* _Instructions for the task_
Could you write out the opening lines of the data, word for word, stopping after the line that contains "-143,7 +143,7 @@"?

* _Extracted information_

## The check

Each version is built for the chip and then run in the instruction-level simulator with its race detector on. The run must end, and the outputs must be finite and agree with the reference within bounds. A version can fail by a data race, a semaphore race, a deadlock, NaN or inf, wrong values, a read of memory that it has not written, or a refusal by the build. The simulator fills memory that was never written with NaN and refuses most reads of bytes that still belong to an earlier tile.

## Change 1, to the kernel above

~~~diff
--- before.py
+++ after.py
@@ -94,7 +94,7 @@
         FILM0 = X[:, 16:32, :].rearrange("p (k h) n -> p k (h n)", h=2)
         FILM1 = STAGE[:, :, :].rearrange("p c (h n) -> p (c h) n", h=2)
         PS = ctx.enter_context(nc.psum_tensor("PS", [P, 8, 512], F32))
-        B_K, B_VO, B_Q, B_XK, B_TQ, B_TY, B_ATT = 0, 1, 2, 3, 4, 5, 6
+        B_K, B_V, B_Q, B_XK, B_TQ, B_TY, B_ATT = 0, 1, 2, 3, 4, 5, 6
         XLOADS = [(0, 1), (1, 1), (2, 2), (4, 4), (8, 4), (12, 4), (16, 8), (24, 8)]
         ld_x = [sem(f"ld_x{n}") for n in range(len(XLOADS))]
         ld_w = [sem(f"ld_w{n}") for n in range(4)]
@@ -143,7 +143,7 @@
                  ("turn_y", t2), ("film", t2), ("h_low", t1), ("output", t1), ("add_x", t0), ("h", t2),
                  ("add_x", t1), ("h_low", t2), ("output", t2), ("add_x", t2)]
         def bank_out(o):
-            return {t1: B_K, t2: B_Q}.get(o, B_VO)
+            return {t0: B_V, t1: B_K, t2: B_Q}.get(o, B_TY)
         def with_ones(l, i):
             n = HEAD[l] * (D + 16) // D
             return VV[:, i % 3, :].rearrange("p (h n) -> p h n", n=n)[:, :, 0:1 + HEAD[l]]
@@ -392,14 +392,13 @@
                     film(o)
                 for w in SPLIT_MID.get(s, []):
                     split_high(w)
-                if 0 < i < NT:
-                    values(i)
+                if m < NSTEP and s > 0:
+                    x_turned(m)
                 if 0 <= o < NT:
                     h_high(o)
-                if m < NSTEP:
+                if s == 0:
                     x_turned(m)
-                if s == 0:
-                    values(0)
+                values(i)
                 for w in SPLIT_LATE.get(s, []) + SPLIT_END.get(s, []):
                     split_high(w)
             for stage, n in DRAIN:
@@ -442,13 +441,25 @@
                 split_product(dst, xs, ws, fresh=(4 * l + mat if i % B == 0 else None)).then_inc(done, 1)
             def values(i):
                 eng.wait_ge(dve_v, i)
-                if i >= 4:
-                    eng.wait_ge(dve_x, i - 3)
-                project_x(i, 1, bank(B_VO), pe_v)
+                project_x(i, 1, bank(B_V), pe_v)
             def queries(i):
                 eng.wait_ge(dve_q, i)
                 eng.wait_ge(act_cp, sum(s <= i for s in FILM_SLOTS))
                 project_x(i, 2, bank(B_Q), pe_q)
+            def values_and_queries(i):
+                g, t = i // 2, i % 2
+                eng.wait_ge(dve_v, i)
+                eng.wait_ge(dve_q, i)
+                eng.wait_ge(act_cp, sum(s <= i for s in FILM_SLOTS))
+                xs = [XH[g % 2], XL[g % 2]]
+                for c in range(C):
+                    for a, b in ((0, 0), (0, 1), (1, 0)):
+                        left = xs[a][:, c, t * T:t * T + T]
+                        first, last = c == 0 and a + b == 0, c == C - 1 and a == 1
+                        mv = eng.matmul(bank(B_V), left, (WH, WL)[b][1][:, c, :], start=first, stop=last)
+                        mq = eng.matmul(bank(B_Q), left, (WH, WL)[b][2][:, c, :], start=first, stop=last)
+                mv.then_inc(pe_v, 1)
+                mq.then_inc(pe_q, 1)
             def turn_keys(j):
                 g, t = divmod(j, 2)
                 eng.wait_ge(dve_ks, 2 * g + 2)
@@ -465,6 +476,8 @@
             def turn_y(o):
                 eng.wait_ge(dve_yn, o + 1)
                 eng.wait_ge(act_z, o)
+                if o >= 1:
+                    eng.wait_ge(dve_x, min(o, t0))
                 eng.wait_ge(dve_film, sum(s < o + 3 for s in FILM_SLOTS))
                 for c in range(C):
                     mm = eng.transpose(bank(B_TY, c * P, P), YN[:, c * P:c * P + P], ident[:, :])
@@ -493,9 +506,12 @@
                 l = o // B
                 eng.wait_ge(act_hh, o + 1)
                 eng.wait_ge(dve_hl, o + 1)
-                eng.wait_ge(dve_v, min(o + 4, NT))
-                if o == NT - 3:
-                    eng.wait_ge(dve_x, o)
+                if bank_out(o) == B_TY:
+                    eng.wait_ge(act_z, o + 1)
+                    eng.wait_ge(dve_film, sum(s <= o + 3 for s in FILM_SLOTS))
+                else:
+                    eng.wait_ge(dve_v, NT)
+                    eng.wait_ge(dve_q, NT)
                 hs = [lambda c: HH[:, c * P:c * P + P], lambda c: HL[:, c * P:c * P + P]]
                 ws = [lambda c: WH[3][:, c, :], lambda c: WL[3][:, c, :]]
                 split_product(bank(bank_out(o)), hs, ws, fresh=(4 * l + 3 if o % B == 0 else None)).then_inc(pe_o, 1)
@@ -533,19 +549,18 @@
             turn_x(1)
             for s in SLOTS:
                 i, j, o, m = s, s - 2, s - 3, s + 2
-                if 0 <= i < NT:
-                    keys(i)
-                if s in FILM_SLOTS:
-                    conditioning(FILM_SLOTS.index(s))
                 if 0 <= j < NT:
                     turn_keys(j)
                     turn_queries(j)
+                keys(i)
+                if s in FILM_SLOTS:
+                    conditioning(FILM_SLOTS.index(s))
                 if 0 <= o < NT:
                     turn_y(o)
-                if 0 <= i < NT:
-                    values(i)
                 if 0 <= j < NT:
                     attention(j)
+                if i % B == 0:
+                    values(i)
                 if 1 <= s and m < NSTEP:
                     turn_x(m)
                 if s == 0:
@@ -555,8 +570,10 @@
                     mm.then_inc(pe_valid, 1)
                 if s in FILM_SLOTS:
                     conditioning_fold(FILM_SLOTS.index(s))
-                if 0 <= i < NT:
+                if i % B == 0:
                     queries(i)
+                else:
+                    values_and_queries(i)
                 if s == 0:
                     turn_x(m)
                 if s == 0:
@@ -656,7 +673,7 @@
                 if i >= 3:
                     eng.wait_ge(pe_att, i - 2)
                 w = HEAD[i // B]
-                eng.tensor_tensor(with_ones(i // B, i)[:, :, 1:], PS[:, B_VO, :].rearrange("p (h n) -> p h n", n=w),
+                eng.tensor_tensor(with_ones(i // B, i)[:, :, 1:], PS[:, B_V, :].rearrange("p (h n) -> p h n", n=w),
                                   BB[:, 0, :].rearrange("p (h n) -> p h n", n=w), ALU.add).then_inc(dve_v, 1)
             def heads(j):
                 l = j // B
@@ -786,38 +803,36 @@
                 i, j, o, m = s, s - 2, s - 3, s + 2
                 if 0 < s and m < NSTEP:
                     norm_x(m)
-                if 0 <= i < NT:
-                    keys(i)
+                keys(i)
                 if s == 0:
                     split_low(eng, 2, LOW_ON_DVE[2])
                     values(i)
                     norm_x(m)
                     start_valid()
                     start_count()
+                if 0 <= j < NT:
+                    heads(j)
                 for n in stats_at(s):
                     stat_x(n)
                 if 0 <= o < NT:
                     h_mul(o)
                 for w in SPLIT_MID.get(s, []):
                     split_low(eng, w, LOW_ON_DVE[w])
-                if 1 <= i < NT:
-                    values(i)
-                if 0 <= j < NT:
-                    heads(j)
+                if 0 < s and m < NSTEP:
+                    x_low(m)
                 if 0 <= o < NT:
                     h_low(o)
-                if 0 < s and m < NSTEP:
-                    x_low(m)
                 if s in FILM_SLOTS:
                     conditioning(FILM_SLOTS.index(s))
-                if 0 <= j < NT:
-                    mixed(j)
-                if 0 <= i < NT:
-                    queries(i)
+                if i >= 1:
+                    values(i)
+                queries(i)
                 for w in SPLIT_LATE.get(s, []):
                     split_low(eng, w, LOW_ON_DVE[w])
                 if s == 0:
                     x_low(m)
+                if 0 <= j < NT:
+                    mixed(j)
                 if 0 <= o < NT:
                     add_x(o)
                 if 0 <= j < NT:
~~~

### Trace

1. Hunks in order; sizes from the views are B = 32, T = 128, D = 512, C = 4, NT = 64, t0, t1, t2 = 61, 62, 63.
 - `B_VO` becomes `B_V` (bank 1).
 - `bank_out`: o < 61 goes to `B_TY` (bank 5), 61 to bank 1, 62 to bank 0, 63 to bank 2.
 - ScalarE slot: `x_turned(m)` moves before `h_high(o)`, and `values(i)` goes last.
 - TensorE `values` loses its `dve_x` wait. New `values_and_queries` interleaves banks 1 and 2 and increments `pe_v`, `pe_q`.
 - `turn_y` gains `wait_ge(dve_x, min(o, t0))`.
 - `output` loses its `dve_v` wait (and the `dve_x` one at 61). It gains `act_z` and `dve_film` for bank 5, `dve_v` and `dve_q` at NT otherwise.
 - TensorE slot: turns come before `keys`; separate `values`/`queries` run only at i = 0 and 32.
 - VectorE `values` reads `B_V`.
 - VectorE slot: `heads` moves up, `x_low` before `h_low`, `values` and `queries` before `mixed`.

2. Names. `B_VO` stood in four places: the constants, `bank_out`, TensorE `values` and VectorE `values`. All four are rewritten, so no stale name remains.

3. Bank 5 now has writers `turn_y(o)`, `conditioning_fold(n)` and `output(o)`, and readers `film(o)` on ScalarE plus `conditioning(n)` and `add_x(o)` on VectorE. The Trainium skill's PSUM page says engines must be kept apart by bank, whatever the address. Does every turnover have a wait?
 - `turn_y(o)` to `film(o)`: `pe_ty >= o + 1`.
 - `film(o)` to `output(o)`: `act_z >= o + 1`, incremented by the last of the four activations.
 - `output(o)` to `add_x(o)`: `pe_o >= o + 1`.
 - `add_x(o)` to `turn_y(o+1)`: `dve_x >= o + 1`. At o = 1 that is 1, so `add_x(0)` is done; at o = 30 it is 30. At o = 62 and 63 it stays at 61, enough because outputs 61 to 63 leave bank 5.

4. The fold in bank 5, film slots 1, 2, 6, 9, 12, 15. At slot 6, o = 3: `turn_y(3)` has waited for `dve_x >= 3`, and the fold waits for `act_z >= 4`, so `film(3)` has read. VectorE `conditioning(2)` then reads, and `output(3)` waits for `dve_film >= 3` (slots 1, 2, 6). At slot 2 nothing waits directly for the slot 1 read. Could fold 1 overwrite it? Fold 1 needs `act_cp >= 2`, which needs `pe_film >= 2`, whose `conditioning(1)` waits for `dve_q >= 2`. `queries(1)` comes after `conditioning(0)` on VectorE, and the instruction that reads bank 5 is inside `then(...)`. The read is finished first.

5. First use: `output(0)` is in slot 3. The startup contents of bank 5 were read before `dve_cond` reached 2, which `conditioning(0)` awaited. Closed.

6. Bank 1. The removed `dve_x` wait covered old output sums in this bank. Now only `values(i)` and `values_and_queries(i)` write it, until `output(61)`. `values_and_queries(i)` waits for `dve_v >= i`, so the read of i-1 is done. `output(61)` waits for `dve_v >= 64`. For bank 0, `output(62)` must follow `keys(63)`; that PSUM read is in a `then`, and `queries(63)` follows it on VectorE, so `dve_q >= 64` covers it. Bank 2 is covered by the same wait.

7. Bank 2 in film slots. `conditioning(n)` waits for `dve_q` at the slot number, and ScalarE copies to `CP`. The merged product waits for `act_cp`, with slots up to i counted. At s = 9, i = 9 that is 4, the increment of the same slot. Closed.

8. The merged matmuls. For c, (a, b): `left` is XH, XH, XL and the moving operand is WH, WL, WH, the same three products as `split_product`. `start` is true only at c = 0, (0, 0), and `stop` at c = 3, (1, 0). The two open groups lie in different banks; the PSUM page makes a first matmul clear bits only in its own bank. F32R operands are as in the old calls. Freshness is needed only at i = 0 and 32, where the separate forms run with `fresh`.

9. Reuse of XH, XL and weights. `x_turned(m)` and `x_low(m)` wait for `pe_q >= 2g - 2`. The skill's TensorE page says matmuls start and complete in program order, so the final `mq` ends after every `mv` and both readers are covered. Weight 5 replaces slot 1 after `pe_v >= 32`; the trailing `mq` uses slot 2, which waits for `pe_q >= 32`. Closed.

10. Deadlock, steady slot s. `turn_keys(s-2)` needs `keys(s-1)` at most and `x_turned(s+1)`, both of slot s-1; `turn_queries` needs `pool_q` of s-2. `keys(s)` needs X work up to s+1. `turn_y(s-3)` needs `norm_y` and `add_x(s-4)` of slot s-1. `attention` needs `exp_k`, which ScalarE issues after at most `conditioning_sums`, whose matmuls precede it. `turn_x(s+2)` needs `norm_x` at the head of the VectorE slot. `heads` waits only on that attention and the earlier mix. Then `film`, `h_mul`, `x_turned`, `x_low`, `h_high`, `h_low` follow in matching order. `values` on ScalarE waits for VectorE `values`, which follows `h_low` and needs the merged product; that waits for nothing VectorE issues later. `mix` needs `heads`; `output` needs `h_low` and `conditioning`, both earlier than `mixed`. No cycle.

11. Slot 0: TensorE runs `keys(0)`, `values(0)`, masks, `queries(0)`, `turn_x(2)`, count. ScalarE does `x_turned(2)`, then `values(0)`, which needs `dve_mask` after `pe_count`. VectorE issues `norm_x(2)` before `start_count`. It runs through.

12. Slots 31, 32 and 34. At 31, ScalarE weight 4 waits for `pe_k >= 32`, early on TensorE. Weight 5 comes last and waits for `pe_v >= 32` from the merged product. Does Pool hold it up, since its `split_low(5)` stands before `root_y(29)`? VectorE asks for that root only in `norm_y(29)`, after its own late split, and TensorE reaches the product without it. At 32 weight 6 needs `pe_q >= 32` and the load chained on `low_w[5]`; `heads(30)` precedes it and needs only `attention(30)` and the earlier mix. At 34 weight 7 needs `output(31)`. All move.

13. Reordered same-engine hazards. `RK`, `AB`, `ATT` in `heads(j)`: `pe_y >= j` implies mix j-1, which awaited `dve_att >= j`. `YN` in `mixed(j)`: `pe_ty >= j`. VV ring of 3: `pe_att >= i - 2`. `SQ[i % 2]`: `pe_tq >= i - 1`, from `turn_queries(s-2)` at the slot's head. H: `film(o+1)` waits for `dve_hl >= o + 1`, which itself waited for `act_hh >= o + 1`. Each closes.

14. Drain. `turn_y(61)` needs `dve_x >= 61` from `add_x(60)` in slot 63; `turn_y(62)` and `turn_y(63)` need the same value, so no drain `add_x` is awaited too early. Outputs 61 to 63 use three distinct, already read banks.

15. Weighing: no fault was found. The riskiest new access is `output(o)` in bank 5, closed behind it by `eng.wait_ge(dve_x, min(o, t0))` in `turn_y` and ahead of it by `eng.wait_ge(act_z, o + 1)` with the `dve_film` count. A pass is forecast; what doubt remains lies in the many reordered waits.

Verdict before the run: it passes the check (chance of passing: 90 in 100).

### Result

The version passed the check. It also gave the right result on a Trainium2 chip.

* _Written response_
## The check

Each version is built for the chip and then run in the instruction-level simulator with its race detector on. The run must end, and the outputs must be finite and agree with the reference within bounds. A version can fail by a data race, a semaphore race, a deadlock, NaN or inf, wrong values, a read of memory that it has not written, or a refusal by the build. The simulator fills memory that was never written with NaN and refuses most reads of bytes that still belong to an earlier tile.

## Change 1, to the kernel above

~~~diff
--- before.py
+++ after.py
@@ -94,7 +94,7 @@
         FILM0 = X[:, 16:32, :].rearrange("p (k h) n -> p k (h n)", h=2)
         FILM1 = STAGE[:, :, :].rearrange("p c (h n) -> p (c h) n", h=2)
         PS = ctx.enter_context(nc.psum_tensor("PS", [P, 8, 512], F32))
-        B_K, B_VO, B_Q, B_XK, B_TQ, B_TY, B_ATT = 0, 1, 2, 3, 4, 5, 6
+        B_K, B_V, B_Q, B_XK, B_TQ, B_TY, B_ATT = 0, 1, 2, 3, 4, 5, 6
         XLOADS = [(0, 1), (1, 1), (2, 2), (4, 4), (8, 4), (12, 4), (16, 8), (24, 8)]
         ld_x = [sem(f"ld_x{n}") for n in range(len(XLOADS))]
         ld_w = [sem(f"ld_w{n}") for n in range(4)]
@@ -143,7 +143,7 @@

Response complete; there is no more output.